Deviens ce que tu es, Pour une vie philosophique, Dorian Astor
Deviens ce que tu es, Pour une vie philosophique, septembre 2016, 161 pages, 14,90 €
Ecrivain(s): Dorian Astor Edition: Autrement
Chacun connaît cette injonction célèbre « deviens ce que tu es », et chacun l’attribue généralement à Nietzsche. C’est pourtant le poète grec Pindare qui l’écrivit il y a vingt cinq siècles, et elle fut reprise et commentée par Socrate, Rousseau, Deleuze, et fut le socle sur quoi le surhomme de Nietzsche devait se fonder.
Commenter cette injonction consiste tout d’abord à refaire l’histoire des commentaires qu’elle a suscités pour en saisir toute l’épaisseur acquise dans le temps, et repérer les strates accumulées d’un penseur à l’autre, d’un siècle à l’autre. Cela conduit aussi à poser la question de la connaissance de soi, car le « deviens ce que tu es » suppose qu’on ne connaisse pas ce que l’on est. Après avoir dépassé ce questionnement, avec notamment le « connais-toi toi-même », que Socrate avait fait sien et pour qui la connaissance de soi peut aboutir à la sagesse, Dorian Astor propose quelques pistes qu’il ouvre pour les refermer ; ainsi se demander ce que l’on devient en devenant ce que l’on est ne peut souffrir un juste milieu comme le disait Pascal cité par l’auteur :
« Il est dangereux de trop faire voir à l’homme combien il est l’égal des bêtes, sans lui montrer sa grandeur. Il est encore dangereux de lui trop faire voir sa grandeur sans sa bassesse. Il est encore plus dangereux de lui laisser ignorer l’un et l’autre ». Et pour Nietzsche qui appelle de ses vœux le surhomme, l’entreprise ne s’entend que par une hybridité : « L’homme est une corde tendue entre l’animal et le surhumain ».
La question des moyens pour devenir ce que l’on est abordée par l’auteur en se référant là encore à Nietzsche et à son Ecce Homo qui ira lui-même chercher « l’exaltation aristocratique des individualités fortes et des puissances du devenir » chez les présocratiques et dans la renaissance italienne. Il s’agit de la maîtrise de soi, de l’autodiscipline, de la domination sur soi-même qui renvoie aux sagesses antiques. L’homme nietzschéen est le sculpteur de lui-même, l’injonction suppose donc la volonté du devenir et la maîtrise de tout ce qui peut l’en éloigner.

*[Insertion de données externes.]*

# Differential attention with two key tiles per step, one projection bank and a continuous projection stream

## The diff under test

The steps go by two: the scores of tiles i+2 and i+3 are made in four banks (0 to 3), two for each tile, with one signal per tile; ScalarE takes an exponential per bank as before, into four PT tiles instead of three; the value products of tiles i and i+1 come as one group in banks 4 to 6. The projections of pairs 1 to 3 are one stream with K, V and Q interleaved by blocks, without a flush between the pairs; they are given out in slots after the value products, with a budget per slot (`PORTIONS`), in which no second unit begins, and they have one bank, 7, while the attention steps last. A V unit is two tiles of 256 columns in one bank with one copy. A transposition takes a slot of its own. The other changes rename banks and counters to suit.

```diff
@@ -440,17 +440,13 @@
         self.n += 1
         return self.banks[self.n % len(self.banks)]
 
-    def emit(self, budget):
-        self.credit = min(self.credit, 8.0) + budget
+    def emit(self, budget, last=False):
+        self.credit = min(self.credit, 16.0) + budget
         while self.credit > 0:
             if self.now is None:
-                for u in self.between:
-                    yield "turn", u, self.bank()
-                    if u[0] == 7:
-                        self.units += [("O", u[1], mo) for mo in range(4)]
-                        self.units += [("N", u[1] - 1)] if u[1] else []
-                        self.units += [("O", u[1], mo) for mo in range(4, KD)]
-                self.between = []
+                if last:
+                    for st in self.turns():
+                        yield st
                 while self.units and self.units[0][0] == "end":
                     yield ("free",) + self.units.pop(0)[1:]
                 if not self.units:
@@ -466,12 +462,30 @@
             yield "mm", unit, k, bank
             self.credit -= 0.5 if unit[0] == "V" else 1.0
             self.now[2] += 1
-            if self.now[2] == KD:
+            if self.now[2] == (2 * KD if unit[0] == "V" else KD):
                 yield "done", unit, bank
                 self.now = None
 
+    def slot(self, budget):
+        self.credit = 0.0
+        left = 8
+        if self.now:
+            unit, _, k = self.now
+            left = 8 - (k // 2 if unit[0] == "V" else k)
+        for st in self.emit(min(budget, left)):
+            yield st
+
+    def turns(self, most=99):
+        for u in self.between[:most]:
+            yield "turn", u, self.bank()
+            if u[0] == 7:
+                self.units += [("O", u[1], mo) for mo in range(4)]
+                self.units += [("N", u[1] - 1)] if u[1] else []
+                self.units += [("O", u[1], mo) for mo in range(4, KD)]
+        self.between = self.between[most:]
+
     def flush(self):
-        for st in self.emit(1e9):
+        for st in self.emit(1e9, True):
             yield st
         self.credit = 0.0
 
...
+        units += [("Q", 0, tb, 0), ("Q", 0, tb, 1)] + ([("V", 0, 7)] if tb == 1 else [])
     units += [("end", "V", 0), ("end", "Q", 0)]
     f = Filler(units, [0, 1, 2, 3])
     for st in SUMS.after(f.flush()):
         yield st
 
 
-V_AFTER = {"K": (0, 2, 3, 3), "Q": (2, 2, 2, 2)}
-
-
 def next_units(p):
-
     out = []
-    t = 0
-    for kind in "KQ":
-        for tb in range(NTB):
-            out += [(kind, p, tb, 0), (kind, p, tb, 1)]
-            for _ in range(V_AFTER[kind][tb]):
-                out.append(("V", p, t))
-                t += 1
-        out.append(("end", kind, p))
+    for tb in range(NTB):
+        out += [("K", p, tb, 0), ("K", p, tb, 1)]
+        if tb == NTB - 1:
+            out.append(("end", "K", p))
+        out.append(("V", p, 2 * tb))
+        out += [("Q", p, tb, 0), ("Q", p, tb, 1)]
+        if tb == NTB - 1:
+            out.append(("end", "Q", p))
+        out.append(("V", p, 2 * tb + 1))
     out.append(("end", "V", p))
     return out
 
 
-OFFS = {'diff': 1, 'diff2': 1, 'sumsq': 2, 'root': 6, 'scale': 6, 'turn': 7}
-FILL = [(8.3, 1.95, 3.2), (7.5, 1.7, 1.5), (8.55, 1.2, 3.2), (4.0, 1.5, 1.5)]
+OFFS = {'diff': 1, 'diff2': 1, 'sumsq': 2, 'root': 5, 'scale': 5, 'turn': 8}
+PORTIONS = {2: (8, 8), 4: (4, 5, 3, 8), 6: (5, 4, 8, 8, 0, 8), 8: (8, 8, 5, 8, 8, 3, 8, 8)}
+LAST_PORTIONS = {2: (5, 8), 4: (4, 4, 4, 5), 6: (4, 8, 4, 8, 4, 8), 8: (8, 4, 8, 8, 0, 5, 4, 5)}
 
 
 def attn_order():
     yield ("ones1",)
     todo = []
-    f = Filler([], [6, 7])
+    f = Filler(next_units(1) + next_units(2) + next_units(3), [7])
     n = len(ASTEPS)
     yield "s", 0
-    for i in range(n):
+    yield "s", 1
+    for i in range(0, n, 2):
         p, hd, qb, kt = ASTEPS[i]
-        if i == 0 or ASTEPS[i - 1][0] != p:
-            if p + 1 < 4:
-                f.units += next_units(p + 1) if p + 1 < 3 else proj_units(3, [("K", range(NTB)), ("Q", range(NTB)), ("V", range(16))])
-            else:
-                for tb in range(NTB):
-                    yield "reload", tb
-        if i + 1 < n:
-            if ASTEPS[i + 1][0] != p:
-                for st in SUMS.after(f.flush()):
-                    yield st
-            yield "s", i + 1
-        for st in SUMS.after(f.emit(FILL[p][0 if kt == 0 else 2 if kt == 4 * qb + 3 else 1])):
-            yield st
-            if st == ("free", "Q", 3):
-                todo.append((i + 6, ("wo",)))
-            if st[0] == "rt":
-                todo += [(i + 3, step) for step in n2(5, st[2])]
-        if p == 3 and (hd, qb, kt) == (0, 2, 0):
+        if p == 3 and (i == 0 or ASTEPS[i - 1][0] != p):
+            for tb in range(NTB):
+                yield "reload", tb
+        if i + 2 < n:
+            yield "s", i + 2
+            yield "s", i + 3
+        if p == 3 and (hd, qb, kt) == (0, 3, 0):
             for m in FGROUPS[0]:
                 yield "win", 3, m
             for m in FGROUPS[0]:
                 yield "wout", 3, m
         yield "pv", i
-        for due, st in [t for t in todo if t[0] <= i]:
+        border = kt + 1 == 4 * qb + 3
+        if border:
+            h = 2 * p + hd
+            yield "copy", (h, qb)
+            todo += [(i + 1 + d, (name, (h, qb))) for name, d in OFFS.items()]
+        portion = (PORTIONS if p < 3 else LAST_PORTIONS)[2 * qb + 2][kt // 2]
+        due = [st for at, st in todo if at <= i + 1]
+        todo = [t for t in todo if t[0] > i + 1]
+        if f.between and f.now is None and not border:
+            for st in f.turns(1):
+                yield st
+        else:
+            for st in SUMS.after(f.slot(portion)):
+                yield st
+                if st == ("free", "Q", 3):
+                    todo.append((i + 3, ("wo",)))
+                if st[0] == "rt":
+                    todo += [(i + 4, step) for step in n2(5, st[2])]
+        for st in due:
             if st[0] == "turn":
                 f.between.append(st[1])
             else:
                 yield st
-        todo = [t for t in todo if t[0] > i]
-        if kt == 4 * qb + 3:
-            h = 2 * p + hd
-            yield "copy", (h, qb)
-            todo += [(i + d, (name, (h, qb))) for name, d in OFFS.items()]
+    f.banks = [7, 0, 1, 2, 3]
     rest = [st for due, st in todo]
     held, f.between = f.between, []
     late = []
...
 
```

L’auteur met l’accent sur une philosophie de cette volonté qui, depuis les Grecs, souligne la nécessité d’un moi qui doit advenir, comme si, à l’instar de Nietzsche, les philosophes-médecins ne pouvaient qu’exister. Qu’on repense aux Stoïciens, aux Epicuriens, le socle de la nécessité du devenir était présent, et ce devenir obligé trouve une expression « moderne » avec Freud, même si les obstacles, les pièges sont nombreux dans une société qui aujourd’hui accorde plus d’importance « à la bassesse cupide de légions de nains hurlant : je suis qui je suis ».

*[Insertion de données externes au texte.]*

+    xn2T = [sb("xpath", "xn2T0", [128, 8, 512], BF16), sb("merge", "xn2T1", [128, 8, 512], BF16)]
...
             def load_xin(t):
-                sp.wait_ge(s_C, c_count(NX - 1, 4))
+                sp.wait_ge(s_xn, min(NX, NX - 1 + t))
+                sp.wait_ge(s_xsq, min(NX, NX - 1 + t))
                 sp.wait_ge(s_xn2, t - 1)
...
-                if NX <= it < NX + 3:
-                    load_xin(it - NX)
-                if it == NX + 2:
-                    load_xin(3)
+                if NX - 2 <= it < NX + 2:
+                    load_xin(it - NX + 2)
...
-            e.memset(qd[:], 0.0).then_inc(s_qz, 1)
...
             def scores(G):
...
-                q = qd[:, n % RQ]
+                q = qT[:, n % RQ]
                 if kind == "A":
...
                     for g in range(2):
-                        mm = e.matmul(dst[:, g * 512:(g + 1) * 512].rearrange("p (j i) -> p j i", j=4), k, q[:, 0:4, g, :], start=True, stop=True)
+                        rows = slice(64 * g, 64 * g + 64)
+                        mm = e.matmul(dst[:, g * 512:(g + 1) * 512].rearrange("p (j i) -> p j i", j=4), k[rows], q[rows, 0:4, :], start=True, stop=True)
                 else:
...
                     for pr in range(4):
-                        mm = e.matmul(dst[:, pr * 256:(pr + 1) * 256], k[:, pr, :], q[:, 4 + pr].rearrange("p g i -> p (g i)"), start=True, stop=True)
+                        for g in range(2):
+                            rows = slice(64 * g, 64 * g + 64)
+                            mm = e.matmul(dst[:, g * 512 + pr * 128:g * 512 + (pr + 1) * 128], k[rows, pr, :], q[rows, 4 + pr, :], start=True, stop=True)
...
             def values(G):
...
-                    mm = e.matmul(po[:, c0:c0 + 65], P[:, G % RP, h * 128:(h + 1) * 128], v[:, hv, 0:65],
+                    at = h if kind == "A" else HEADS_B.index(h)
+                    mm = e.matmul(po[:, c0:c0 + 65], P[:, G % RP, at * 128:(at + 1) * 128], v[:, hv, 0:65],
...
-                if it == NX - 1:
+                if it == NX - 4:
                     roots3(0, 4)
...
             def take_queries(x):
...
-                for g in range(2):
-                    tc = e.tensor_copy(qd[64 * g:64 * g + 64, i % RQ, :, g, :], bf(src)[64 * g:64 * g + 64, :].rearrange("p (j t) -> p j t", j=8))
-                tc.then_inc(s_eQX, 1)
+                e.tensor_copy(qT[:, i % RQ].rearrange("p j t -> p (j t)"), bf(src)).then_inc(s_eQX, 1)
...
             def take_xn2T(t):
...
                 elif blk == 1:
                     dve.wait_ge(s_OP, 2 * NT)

L’injonction de Pindare se double des questions posées par l’individuation. Ici Dorian Astor se réfère à Canguilhem : « vivre, même chez une amibe, c’est préférer et exclure. Le normal, c’est le normatif. Le pathologique, c’est l’incapacité à instituer des normes, ce n’est pas une absence de norme, mais la soumission à une absence de normes inférieures, insuffisantes et inrenouvelables, qui forment un milieu rétréci ». La figure du « surhumain » de Nietzsche est également convoquée pour l’invention d’une forme supérieure d’être. Ainsi aboutit-on à la formule de Simondon pour qui « l’individu n’est pas un être mais un acte » et à La Généalogie de la Morale quand Nietzsche y affirme que « l’action est volonté de puissance, à laquelle la vie elle-même est identifiée, en tant qu’acte, effort, désir ».
La conclusion de ce raisonnement qui nous immerge dans les questions que l’auteur dit succinct mais d’une belle intensité condense son propos : « Deviens ce que tu es est l’impératif d’une vie, l’exigence d’une telle libération, d’une élévation impersonnelle de la vie ».